China Will Support Foreign Ipos Of Chinese Firms And Calls For End To Tech Crackdown

On Wednesday, China signalled its support for Chinese companies, following days of fears that the United States will delist them, sending stock prices in New York and Hong Kong down.

Chinese and American regulators are working on a strategy to cooperate on Chinese equities listed in the United States, according to state media, citing a financial stability meeting convened by Vice Premier Liu He on Wednesday.

Liu is also the head of the central government’s finance committee and a member of the Chinese Communist Party’s politburo, the country’s second-highest power circle.

“The Chinese government continues to support various kinds of businesses’ overseas listings,” the state media report said in Chinese, translated by CNBC. The article said regulators should “complete as soon as possible” the crackdown on internet platform companies.

Authorities will seek to stabilise Hong Kong’s financial market as well as the troubled real estate sector, according to the minutes of Wednesday’s meeting.

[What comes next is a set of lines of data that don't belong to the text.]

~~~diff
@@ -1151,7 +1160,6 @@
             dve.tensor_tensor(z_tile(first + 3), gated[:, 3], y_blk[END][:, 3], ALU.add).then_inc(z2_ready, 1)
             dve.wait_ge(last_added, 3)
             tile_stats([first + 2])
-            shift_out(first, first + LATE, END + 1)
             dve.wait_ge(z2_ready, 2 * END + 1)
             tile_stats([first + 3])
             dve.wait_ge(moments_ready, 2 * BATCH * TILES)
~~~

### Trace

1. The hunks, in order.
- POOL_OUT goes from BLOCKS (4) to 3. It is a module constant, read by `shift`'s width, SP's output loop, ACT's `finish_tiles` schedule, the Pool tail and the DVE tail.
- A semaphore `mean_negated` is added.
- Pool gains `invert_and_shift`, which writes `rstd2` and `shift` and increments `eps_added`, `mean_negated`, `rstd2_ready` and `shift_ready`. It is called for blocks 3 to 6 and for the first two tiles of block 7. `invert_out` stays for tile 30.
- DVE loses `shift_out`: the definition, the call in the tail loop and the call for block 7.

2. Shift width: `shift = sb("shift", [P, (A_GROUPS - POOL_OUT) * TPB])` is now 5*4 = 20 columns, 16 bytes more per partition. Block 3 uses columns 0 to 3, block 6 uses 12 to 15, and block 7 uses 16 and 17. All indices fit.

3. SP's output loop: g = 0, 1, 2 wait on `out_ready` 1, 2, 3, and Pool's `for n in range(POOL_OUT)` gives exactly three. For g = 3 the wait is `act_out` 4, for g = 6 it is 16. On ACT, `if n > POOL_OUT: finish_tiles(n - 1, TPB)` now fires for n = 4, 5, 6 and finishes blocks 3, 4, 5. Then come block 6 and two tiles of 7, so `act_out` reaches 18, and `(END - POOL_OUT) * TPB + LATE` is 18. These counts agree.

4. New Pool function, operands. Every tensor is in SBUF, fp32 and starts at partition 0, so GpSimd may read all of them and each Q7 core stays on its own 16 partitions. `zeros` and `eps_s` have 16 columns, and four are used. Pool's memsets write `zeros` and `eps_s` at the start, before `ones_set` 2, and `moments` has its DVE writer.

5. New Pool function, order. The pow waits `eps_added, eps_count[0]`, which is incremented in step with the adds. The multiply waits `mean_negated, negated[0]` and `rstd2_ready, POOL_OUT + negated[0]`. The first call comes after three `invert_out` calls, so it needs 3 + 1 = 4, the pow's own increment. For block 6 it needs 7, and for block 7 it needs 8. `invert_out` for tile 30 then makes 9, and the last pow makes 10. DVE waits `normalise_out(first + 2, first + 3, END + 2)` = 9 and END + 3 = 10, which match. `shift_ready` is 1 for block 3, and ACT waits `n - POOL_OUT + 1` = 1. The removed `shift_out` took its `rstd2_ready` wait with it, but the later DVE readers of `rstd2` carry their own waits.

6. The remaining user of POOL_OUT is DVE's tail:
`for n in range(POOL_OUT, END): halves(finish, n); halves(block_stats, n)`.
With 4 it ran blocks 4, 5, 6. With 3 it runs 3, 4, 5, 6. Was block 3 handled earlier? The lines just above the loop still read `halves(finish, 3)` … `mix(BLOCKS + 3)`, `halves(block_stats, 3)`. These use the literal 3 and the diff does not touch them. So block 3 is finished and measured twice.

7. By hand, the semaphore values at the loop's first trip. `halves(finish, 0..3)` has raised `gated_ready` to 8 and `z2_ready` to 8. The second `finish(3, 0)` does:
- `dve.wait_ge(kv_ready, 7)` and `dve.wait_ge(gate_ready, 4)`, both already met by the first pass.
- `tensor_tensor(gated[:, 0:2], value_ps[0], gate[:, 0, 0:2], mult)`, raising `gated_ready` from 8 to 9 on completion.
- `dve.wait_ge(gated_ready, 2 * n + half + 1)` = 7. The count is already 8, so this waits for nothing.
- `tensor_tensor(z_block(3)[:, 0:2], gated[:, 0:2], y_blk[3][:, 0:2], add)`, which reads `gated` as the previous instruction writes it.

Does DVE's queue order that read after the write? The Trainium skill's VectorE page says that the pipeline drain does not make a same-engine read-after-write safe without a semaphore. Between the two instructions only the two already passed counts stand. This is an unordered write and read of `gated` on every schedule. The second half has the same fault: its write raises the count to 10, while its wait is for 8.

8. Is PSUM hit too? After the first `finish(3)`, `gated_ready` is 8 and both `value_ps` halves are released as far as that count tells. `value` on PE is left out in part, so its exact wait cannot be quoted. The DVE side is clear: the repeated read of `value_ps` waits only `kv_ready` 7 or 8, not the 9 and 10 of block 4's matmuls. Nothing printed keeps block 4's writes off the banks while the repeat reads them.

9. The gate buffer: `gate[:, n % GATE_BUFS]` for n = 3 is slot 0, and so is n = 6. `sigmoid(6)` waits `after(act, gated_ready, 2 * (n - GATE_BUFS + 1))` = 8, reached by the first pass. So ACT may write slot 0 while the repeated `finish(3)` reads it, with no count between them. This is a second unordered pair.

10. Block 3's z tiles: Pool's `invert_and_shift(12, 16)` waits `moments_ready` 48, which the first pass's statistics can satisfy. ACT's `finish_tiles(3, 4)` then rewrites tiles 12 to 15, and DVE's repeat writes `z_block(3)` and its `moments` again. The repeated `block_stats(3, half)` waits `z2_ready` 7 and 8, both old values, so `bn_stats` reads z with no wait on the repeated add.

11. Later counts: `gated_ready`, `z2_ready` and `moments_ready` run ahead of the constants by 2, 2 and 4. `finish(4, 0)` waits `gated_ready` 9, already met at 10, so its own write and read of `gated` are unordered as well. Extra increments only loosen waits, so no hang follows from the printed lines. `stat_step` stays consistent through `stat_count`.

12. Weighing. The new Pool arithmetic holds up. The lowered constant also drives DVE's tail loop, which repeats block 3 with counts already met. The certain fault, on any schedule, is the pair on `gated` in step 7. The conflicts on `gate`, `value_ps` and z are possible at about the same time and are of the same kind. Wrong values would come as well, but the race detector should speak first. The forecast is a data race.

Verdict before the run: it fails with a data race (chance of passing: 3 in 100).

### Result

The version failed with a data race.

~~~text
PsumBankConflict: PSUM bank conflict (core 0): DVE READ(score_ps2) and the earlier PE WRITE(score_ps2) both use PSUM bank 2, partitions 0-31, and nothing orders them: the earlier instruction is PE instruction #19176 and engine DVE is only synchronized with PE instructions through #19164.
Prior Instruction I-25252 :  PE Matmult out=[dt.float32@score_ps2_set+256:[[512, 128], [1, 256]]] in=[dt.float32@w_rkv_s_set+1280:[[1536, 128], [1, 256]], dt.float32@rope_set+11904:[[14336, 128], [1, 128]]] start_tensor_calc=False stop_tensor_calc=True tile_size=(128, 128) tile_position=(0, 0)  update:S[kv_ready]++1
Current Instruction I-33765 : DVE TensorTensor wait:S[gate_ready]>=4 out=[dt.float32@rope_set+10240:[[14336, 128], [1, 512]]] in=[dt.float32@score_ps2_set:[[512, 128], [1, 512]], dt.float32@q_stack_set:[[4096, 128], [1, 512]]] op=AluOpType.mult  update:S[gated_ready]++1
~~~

The Hang Seng Index in Hong Kong continued previous gains, rising 9% in the afternoon on Wednesday, rebounding from its lowest finish in six years. Alibaba and Tencent, two of China’s largest tech companies, both increased by more than 20%, while other big Chinese tech stocks also increased.

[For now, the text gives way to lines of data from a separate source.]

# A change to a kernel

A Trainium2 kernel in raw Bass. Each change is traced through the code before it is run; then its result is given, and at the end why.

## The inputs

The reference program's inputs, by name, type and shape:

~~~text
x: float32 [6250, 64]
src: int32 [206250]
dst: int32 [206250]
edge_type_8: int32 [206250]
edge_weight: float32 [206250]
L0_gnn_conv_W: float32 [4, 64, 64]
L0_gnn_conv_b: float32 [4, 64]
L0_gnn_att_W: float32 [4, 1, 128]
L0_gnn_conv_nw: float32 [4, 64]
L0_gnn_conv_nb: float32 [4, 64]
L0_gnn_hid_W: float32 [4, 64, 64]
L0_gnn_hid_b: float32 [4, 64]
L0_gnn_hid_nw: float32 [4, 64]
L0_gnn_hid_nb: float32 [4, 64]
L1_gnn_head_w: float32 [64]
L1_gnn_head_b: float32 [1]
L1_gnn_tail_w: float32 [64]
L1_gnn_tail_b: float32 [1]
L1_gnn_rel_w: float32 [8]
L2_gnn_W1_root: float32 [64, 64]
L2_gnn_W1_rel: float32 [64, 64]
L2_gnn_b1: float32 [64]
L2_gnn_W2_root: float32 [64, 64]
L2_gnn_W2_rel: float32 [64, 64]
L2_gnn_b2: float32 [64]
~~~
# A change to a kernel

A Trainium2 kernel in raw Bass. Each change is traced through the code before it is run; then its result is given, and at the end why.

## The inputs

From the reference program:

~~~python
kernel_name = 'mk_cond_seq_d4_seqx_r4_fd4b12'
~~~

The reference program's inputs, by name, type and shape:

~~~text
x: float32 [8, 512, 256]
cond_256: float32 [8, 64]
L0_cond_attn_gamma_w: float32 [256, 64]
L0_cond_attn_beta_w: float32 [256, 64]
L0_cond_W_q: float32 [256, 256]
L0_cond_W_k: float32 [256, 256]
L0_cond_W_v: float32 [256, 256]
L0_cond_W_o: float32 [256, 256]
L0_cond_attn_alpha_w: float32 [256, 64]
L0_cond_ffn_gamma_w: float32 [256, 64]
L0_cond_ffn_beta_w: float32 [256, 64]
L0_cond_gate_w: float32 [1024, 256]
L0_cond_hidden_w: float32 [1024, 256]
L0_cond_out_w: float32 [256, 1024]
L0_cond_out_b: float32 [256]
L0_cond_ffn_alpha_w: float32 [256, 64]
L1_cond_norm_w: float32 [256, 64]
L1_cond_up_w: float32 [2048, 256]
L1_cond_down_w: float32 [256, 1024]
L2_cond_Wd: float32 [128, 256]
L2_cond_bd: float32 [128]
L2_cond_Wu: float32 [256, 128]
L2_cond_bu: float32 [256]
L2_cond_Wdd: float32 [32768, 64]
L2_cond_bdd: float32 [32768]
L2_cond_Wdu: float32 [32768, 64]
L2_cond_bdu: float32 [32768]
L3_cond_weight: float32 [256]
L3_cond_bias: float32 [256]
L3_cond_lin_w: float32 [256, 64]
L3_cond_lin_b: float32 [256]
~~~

“China’s top leaders finally broke the silence to respond to the recent market selloff,” Larry Hu, chief China economist at Macquarie, said in a report. “The tone of the meeting is strong, suggesting that policymakers are deeply concerned about the recent market rout.”

Following a revival of Covid-19 and the Ukraine crisis, investors’ anxieties about economic growth were exacerbated by fears of forced Chinese stock delistings from US exchanges. JPMorgan China Internet analysts Alex Yao and a team downgraded 28 of the stocks they cover on Monday, calling the sector “uninvestable” for the next six to twelve months.

The Securities and Exchange Commission of the United States announced last week that five Chinese companies’ securities listed in the United States may be delisted.

It was the first time the SEC has singled out specific stocks for breaking the Holding Foreign Companies Accountable Act. The proposal, which is expected to be passed in 2020, would allow the SEC to delist Chinese businesses from U.S. exchanges if American authorities are unable to review company audits for three years in a row.

Because of Beijing’s concerns about information security, Chinese enterprises have often refused to allow such audits.

The China Securities Regulatory Commission said in a statement early Friday that it has achieved progress in contact with the US Public Company Accounting Oversight Board, along with the Ministry of Finance.

“We believe that through joint effort both sides will, as soon as possible, be able to make arrangements for cooperation in line with the two countries’ legal and regulatory requirements,” the Chinese securities regulator’s statement said, according to a CNBC translation.

Outside of business hours, the PCAOB did not respond to a request for comment.

The Chinese government has been cracking down on huge technology businesses for alleged monopolistic tactics, as well as real estate developers’ heavy reliance on debt, in the last two years. Following Beijing’s crackdown on Didi just days after its New York listing in late June, investors began to be concerned about Chinese stocks listed in the United States.

In February, economists predicted that the worst of China’s regulatory crackdown had over, as Beijing shifted its focus to promoting economic growth.

Shen Bing, the director-general of the China Securities Regulatory Agency’s international affairs department, told CNBC in an exclusive interview in late January that the commission anticipated its upcoming amended guidelines will enable Chinese companies to continue their abroad listings.